A “TALKING” orangutan could provide the key to finding out how language evolved from the time of the ancestral great apes.

The research was led by Dr Adriano Lameira, of Durham University, who showed that orangutans could have the ability to control their voices.

He played an imitation “do-as-I-do” game with Rocky, an 11-year-old orangutan, who was able to copy the pitch and tone of sounds made by researchers to make vowel-like calls.

Dr Lameira, who was not a member of Durham University staff at the time of the research but joined the anthropology in 2015, said: “It’s not clear how spoken language evolved from the communication systems of the ancestral great apes.

The Northern Echo: Dr Adriano Lameira Credit: Durham University

Dr Adriano Lameira, who carried out the research. Picture: Durham University

“Instead of learning new sounds, it has been presumed that sounds made by great apes are driven by arousal over which they have no control, but our research proves that orangutans have the potential capacity to control the action of their voices.

“This indicates that the voice control shown by humans could derive from an evolutionary ancestor with similar voice control capacities as those found in orangutans and in all great apes more generally.

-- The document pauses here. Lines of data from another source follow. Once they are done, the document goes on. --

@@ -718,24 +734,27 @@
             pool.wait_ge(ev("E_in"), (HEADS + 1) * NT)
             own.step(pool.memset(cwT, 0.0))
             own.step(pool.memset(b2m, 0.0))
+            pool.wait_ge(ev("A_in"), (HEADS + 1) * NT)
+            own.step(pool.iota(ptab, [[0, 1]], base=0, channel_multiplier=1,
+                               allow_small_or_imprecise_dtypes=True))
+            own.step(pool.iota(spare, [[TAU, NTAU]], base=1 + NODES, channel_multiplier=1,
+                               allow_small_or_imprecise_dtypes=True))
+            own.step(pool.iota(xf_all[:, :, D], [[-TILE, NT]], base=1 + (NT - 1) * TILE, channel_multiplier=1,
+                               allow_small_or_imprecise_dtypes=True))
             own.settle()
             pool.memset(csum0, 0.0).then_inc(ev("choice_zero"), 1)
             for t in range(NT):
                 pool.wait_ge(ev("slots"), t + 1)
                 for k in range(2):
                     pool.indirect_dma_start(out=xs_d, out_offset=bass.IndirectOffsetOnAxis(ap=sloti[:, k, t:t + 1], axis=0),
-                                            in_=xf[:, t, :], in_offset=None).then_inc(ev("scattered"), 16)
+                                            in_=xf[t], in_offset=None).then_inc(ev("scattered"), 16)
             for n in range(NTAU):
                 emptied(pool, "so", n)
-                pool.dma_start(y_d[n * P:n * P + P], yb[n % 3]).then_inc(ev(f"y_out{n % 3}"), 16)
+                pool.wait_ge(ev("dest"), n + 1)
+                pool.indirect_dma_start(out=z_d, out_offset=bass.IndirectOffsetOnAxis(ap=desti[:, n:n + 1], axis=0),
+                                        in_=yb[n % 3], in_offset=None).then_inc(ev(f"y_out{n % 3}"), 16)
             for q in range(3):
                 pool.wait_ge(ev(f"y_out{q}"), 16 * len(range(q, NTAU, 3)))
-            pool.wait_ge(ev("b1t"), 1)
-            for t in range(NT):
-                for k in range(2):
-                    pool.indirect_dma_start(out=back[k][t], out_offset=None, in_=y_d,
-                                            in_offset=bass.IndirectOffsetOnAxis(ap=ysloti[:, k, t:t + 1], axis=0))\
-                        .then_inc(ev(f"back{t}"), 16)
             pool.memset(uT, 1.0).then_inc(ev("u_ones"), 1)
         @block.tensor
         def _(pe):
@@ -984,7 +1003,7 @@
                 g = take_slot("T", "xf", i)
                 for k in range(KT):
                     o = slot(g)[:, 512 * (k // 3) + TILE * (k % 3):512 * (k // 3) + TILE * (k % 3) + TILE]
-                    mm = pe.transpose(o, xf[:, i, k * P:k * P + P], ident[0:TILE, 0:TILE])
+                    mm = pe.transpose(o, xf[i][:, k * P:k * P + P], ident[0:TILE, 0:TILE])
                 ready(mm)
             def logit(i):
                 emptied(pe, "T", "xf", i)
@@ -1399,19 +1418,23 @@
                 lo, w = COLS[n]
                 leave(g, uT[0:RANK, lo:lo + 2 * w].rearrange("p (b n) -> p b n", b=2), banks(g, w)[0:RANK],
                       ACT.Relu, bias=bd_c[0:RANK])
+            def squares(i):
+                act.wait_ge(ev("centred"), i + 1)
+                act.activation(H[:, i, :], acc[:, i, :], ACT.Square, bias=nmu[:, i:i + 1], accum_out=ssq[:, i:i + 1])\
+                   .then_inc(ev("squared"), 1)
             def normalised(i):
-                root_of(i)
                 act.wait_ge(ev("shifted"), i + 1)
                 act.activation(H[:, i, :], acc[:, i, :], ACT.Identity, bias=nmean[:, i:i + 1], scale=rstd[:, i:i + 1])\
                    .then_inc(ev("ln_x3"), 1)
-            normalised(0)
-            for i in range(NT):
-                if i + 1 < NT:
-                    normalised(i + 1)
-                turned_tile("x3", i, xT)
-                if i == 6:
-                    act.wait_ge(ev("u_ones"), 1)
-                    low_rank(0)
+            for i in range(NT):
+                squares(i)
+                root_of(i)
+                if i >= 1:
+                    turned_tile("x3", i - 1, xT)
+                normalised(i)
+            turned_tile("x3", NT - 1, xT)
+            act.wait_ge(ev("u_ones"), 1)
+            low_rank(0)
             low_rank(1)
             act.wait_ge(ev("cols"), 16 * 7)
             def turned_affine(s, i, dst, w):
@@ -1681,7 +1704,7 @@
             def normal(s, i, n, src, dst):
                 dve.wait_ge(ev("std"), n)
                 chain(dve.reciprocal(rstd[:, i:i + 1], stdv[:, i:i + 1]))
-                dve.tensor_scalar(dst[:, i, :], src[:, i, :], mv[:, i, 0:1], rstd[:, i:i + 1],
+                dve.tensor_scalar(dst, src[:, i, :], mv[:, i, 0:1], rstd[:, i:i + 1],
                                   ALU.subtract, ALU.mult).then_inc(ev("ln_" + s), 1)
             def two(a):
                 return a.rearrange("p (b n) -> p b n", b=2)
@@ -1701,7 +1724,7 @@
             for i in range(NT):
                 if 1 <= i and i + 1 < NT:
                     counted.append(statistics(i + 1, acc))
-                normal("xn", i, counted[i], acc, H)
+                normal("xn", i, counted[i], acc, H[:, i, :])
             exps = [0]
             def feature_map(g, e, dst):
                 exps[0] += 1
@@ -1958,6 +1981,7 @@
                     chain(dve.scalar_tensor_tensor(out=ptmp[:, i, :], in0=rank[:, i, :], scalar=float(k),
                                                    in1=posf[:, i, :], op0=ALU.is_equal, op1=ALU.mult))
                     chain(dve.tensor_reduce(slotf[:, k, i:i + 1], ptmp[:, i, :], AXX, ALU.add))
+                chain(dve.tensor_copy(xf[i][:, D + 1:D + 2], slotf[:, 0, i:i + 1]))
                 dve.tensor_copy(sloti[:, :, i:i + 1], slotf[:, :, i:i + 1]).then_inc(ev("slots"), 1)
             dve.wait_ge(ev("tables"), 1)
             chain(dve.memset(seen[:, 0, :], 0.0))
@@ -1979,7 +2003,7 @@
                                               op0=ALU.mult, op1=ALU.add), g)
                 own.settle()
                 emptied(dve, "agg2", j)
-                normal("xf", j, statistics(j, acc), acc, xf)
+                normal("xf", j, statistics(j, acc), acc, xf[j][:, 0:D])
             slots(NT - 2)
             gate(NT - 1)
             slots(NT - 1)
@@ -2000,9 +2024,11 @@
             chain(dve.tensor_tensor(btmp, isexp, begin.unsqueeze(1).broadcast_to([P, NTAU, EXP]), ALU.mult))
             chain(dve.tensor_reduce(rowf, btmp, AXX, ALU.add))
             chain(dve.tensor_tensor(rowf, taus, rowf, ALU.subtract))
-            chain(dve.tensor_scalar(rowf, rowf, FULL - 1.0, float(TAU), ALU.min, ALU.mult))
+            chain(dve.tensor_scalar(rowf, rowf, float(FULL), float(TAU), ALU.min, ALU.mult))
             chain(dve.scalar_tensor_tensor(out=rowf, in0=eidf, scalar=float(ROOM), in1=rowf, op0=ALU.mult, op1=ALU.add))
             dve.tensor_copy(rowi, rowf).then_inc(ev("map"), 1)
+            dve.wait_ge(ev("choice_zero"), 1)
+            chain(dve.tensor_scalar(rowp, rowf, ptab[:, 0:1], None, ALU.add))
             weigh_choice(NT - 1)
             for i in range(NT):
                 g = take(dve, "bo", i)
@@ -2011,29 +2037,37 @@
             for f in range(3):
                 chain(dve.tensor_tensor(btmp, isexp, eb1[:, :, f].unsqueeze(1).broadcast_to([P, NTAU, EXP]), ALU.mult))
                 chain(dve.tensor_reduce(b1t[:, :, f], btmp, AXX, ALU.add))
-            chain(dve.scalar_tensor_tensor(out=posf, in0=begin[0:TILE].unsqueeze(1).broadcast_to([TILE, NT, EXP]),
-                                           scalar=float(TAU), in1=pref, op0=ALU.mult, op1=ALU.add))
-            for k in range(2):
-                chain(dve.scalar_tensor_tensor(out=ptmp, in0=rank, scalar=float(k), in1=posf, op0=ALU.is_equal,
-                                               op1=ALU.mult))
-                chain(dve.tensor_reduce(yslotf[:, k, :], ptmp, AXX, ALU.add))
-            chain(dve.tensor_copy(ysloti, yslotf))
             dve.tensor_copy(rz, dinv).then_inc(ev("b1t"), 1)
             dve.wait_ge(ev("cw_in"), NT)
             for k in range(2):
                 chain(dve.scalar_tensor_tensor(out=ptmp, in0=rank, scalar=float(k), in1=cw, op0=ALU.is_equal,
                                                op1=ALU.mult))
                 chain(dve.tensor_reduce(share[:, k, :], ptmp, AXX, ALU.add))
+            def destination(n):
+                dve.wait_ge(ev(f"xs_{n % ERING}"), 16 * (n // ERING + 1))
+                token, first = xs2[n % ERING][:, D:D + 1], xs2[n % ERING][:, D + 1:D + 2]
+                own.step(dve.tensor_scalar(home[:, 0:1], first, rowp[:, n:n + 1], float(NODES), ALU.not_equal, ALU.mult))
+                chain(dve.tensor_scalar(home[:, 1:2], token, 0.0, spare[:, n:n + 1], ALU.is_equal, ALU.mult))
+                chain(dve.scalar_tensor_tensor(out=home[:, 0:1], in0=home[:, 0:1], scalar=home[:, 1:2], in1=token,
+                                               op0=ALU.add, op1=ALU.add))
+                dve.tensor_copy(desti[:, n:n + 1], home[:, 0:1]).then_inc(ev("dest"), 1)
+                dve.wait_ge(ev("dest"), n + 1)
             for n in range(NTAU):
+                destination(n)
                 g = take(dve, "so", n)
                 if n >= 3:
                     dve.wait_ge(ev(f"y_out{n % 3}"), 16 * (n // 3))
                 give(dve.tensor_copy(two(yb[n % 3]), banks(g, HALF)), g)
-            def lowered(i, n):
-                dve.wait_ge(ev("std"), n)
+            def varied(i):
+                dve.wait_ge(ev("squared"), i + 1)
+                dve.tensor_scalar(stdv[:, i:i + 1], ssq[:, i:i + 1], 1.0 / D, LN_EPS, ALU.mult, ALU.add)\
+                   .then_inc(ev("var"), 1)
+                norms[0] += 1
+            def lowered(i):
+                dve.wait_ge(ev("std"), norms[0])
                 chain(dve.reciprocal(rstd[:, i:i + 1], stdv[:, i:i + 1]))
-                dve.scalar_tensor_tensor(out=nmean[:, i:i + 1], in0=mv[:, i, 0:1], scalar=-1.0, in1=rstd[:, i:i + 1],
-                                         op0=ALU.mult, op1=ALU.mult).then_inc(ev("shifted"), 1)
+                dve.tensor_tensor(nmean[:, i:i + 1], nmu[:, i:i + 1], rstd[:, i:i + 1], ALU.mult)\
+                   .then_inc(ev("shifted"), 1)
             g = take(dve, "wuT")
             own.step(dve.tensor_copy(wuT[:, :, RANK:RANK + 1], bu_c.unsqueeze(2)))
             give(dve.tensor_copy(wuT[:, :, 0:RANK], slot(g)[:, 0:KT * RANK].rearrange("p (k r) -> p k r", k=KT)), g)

“This opens up the potential for us to learn more about the vocal capacities of early hominids that lived before the split between the orangutan and human lineages to see how the vocal system evolved towards full-blown speech in humans.”

The research was carried out in 2012, when Rocky, who lives at Indianapolis Zoo, in the USA, was eight.

During the study, a researcher made random sounds with variations in the tone or pitch of her voice which Rocky then mimicked.

The research team compared these sounds against the largest available database of orangutan calls collected from over 12,000 hours of observations of more than 120 orangutans from 15 wild and captive populations.

They were able to conclude that the sounds made by Rocky were different compared to the sounds on the database, showing that he was able to learn new sounds and control the action of his voice in a “conversational” context.

It might answer the argument about whether or not spoken language stemmed from early human ancestors. Previously it was thought that great apes – our closest relatives – could not learn to produce new sounds and because speech is a learned behaviour it could not have originated from them.

The findings are published today in the journal Scientific Reports.